LA CHIAVE DEL TRIPLETE: IL GRUPPO CREATO DA MOURINHO
Il triplete fu il coronamento di un sogno che qualsiasi tifoso nerazzurro aspettava da anni. Proprio oggi, il 22 maggio di dieci anni fa, il capitano Zanetti alzava una coppa che nessuno si sarebbe mai aspettato ad inizio anno. La ciliegina sulla torta di una stagione piena di trofei e ricca di emozioni per i colori nerazzurri.
Furono tanti i protagonisti di quella stagione ed è sprecato menzionare soltanto alcuni di loro, ma il vero artefice fu principalmente uno solo: Josè Mourinho. L’abilità del tecnico di Setùbal nel riuscire a creare un gruppo vincente fu la chiave di tutto. L’impronta data dal mister fu fondamentale e la si vide in ogni partita. Una squadra che lottava unita, con giocatori disposti a sacrificarsi per il bene della squadra. Una macchina creata dallo special one con un solo fine: il bene della squadra.
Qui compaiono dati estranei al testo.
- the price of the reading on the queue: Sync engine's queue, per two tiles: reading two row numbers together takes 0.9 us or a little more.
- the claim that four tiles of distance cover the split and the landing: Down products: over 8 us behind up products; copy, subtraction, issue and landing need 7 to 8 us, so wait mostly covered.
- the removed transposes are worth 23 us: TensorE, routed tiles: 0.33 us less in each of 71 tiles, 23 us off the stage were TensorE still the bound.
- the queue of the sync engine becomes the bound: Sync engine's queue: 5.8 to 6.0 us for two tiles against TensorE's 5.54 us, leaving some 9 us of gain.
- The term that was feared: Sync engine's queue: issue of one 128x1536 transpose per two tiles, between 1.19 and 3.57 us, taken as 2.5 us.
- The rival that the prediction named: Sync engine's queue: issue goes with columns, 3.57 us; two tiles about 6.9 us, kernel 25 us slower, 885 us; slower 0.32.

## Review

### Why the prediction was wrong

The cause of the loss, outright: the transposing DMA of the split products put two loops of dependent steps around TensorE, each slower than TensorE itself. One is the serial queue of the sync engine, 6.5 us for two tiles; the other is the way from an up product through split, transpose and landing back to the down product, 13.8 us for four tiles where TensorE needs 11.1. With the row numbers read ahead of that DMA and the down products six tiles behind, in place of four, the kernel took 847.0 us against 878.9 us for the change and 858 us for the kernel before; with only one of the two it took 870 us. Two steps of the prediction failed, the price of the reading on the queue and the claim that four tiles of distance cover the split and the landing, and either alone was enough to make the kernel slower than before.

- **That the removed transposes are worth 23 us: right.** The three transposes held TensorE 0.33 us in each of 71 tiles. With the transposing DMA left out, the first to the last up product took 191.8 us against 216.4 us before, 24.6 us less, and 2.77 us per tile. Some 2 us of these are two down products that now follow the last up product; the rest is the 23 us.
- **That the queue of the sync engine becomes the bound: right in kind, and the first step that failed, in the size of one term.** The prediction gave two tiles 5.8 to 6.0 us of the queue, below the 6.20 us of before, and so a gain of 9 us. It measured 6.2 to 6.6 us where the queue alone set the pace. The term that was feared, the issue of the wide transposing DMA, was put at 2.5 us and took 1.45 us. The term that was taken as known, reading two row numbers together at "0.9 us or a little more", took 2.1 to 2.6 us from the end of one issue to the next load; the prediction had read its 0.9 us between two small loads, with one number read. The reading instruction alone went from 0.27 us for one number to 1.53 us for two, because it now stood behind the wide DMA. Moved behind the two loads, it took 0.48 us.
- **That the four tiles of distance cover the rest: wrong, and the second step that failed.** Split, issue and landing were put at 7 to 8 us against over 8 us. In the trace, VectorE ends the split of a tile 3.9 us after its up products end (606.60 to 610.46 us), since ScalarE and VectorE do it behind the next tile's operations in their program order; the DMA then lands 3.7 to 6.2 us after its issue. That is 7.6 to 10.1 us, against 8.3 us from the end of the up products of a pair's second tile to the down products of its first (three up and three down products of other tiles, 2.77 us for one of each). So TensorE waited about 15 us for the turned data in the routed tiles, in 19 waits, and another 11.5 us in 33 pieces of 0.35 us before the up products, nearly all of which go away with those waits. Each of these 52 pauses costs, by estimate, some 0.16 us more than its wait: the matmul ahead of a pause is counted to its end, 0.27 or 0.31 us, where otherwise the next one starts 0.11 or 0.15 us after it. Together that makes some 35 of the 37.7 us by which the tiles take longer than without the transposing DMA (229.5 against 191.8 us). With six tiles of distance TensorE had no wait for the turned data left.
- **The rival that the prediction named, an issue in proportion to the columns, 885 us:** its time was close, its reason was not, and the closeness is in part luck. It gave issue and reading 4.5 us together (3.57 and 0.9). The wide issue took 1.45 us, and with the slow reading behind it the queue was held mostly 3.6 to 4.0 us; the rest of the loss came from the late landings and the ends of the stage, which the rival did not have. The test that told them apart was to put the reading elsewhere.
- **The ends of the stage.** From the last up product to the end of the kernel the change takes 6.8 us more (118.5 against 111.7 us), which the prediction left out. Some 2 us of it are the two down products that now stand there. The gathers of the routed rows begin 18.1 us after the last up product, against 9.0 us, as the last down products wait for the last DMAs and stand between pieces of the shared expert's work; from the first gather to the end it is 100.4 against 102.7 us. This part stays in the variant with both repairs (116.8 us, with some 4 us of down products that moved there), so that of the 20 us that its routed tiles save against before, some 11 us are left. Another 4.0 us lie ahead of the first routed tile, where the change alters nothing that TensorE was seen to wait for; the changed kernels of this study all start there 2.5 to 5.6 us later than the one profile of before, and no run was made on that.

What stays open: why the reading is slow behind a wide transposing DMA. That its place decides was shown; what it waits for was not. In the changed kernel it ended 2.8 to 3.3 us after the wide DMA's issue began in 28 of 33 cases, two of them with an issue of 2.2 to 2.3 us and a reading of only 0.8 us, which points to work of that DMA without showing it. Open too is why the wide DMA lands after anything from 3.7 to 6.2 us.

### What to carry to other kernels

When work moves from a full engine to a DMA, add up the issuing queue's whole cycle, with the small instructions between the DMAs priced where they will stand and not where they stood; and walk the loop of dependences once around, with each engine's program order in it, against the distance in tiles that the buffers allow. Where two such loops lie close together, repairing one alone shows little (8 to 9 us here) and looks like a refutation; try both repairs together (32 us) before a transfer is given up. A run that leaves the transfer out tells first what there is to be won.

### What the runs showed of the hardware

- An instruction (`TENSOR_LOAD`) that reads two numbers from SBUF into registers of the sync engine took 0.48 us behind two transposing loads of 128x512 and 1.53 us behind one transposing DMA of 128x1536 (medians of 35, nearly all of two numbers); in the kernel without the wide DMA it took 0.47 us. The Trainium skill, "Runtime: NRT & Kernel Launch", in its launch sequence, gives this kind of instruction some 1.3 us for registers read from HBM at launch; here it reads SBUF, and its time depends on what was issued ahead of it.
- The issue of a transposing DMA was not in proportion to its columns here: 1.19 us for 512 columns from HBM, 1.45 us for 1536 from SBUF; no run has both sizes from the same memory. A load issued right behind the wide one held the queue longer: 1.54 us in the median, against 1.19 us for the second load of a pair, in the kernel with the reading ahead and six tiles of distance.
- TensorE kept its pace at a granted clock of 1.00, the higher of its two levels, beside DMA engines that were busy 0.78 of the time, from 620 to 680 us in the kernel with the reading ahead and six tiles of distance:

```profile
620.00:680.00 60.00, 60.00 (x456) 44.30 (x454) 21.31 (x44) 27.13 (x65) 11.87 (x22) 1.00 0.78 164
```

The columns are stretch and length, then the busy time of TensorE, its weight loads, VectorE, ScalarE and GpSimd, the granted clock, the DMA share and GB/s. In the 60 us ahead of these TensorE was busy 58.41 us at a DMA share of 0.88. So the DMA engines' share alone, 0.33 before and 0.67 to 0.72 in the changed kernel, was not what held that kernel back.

La capacità del tecnico fu quella di saper entrare nella testa dei singoli giocatori, andando a lavorare anche sulla parte psicologica dell’individuo. Mourinho sapeva dove andare a toccare un calciatore, per poterlo stimolare e fargli dare di più sempre per un solo scopo, il gruppo. Nessuno doveva prevalere sull’altro e tutti si dovevano aiutare. Da questo segreto nacquero imprese come quelle del Camp Nou, fondamentale per arrivare in finale di Champions League.
I messaggi dello special one andavano sempre verso una sola direzione: il sacrificio. Senza quest’ultimo non ci sarebbe stato nessun triplete e nessun trofeo. L’esempio lampante è stato l’essere riuscito a convincere senza troppi problemi un campione come Eto’o a fare il terzino. Per molti potrebbe sembrare facile, ma andare a chiedere un gesto simile a un fuoriclasse che l’anno prima aveva vinto tutto è da fuori di testa. Proprio da questi passi passarono vittorie importanti, utili al fine di regalare gioie ai tifosi nerazzurri.
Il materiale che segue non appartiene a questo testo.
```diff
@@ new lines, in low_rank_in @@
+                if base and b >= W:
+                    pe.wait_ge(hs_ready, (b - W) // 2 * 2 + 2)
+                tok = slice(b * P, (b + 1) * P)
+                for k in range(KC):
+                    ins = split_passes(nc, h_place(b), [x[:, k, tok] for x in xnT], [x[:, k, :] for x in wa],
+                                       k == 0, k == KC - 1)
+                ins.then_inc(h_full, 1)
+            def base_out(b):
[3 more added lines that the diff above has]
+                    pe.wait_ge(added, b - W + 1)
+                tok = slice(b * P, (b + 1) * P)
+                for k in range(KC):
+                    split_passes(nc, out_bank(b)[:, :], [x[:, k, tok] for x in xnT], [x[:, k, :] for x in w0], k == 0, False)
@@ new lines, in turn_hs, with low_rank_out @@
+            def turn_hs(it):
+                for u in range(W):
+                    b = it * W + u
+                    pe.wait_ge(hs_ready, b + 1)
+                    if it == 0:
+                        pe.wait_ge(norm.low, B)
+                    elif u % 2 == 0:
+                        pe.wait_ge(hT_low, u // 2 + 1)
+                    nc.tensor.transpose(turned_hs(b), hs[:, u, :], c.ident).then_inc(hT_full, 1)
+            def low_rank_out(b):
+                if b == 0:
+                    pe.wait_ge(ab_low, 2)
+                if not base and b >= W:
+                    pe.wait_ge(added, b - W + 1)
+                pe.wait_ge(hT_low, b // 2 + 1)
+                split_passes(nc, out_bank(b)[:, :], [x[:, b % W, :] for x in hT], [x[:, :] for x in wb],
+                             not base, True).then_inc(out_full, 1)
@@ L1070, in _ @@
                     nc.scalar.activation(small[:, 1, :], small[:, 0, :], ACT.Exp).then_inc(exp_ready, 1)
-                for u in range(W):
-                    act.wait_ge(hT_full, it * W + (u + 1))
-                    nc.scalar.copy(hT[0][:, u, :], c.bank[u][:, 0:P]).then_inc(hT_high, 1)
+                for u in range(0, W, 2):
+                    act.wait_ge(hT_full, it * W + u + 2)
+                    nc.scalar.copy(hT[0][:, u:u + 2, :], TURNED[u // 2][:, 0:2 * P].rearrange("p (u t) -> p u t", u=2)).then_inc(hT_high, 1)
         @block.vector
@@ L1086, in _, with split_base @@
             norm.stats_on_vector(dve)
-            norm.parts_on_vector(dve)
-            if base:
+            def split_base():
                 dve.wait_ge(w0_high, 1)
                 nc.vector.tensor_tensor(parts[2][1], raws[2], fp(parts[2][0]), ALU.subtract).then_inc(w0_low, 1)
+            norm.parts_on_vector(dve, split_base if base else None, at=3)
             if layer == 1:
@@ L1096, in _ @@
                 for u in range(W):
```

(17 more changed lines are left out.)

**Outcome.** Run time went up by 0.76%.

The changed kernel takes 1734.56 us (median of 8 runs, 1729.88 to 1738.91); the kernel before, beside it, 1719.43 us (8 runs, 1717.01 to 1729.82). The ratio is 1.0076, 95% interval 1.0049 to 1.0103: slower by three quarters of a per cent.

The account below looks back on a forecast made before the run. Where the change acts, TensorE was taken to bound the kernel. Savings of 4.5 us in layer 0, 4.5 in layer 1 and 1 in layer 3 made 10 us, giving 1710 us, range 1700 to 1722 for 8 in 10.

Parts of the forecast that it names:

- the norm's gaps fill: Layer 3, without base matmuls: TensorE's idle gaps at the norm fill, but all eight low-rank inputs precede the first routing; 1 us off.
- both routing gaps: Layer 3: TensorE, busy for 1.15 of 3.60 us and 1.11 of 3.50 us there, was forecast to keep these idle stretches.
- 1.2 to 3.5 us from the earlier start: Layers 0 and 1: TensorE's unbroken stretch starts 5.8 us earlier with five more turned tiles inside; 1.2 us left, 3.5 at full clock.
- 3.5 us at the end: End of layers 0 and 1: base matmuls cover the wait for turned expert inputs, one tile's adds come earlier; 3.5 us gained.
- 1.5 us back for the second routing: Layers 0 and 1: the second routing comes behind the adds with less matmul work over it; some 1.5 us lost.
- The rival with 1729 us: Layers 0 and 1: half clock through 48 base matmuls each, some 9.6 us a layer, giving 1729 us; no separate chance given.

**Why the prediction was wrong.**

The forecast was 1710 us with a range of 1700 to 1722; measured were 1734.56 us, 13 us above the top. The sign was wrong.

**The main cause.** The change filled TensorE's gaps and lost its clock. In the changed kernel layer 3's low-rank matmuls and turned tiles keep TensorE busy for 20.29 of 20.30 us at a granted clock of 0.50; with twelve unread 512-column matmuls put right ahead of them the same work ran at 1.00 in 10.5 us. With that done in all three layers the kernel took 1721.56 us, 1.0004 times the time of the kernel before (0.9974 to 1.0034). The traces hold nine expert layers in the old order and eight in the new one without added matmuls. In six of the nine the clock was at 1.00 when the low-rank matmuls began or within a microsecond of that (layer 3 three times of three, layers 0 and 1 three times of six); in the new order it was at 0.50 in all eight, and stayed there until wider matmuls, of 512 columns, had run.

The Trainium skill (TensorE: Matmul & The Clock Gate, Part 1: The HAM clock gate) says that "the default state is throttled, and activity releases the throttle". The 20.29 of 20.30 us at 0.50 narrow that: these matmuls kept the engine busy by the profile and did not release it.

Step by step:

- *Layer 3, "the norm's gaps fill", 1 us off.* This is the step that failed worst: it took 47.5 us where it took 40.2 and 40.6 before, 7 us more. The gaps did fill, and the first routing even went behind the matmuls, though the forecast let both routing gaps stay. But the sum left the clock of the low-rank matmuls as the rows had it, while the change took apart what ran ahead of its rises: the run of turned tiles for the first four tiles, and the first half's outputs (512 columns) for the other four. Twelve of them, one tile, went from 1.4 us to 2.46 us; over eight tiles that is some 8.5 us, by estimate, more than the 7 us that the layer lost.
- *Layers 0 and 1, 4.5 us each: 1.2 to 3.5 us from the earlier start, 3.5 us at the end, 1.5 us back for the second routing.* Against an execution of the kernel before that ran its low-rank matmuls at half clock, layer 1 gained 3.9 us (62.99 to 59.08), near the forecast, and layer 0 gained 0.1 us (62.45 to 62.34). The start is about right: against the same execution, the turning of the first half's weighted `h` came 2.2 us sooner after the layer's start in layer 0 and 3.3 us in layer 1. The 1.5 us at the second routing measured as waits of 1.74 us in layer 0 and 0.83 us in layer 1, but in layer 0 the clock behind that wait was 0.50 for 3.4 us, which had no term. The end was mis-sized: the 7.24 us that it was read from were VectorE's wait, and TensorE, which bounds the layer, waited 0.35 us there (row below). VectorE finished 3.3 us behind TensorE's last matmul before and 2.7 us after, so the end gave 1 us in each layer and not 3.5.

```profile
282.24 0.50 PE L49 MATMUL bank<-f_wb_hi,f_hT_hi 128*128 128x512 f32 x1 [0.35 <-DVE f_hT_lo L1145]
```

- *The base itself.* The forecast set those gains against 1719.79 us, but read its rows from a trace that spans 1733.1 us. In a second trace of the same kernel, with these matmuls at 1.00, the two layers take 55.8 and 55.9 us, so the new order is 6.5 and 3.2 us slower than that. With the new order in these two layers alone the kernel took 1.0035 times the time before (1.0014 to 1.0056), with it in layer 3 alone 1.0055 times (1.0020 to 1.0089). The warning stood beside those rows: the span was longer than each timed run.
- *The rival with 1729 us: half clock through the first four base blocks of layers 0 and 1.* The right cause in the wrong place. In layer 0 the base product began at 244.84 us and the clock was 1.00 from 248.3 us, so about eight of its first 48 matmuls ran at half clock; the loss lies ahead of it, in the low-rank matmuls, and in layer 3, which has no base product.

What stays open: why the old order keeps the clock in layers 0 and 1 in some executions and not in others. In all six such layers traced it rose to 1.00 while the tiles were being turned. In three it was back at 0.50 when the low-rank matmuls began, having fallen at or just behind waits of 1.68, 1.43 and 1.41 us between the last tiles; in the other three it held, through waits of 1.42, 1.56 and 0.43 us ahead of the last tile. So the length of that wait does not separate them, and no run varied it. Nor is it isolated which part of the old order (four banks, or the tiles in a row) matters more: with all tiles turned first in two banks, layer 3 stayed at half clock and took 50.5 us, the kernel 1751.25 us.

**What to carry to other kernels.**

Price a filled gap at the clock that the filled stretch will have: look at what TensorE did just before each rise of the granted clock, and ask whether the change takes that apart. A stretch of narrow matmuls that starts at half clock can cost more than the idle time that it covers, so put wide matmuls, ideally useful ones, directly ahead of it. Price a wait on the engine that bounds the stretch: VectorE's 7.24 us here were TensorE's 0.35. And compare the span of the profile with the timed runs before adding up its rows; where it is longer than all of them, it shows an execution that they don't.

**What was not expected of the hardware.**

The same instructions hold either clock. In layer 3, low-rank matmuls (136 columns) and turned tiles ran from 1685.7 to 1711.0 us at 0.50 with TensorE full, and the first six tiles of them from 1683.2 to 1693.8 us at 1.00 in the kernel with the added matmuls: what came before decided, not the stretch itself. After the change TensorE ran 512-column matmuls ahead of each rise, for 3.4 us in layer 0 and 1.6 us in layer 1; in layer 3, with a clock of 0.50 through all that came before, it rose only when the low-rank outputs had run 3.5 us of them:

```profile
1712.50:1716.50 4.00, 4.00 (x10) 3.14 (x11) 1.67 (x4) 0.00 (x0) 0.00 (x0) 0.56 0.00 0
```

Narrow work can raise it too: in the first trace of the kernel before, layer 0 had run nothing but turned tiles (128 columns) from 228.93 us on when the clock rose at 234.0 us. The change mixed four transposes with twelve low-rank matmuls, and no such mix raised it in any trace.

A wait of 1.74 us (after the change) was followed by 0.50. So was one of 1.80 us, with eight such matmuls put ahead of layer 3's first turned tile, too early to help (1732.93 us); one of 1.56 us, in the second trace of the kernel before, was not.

La gestione del gruppo da parte di Mourinho fu paragonabile a quella di un padre di famiglia, capace di scherzare con i propri figli ma anche di rimproverarli davanti a tutti quando c’era da farlo. Per i suoi calciatori avrebbe dato l’anima, difendendoli da qualsiasi attacco della stampa, e in cambio ricevette sangue e sudore ogni singola partita. Per lo special one tutti erano importanti e ognuno aveva il suo ruolo. Perfino un giocatore come Materazzi, che sapeva che avrebbe giocato poco, riuscì a scendere in campo sempre con le motivazioni al massimo.
Come tutte le cose belle, prima o poi finiscono e quel 22 maggio fu anche l’ultimo giorno sulla panchina dell’Inter per Mourinho. Le lacrime di Matrix furono il simbolo di un popolo nerazzurro che salutava il suo condottiero.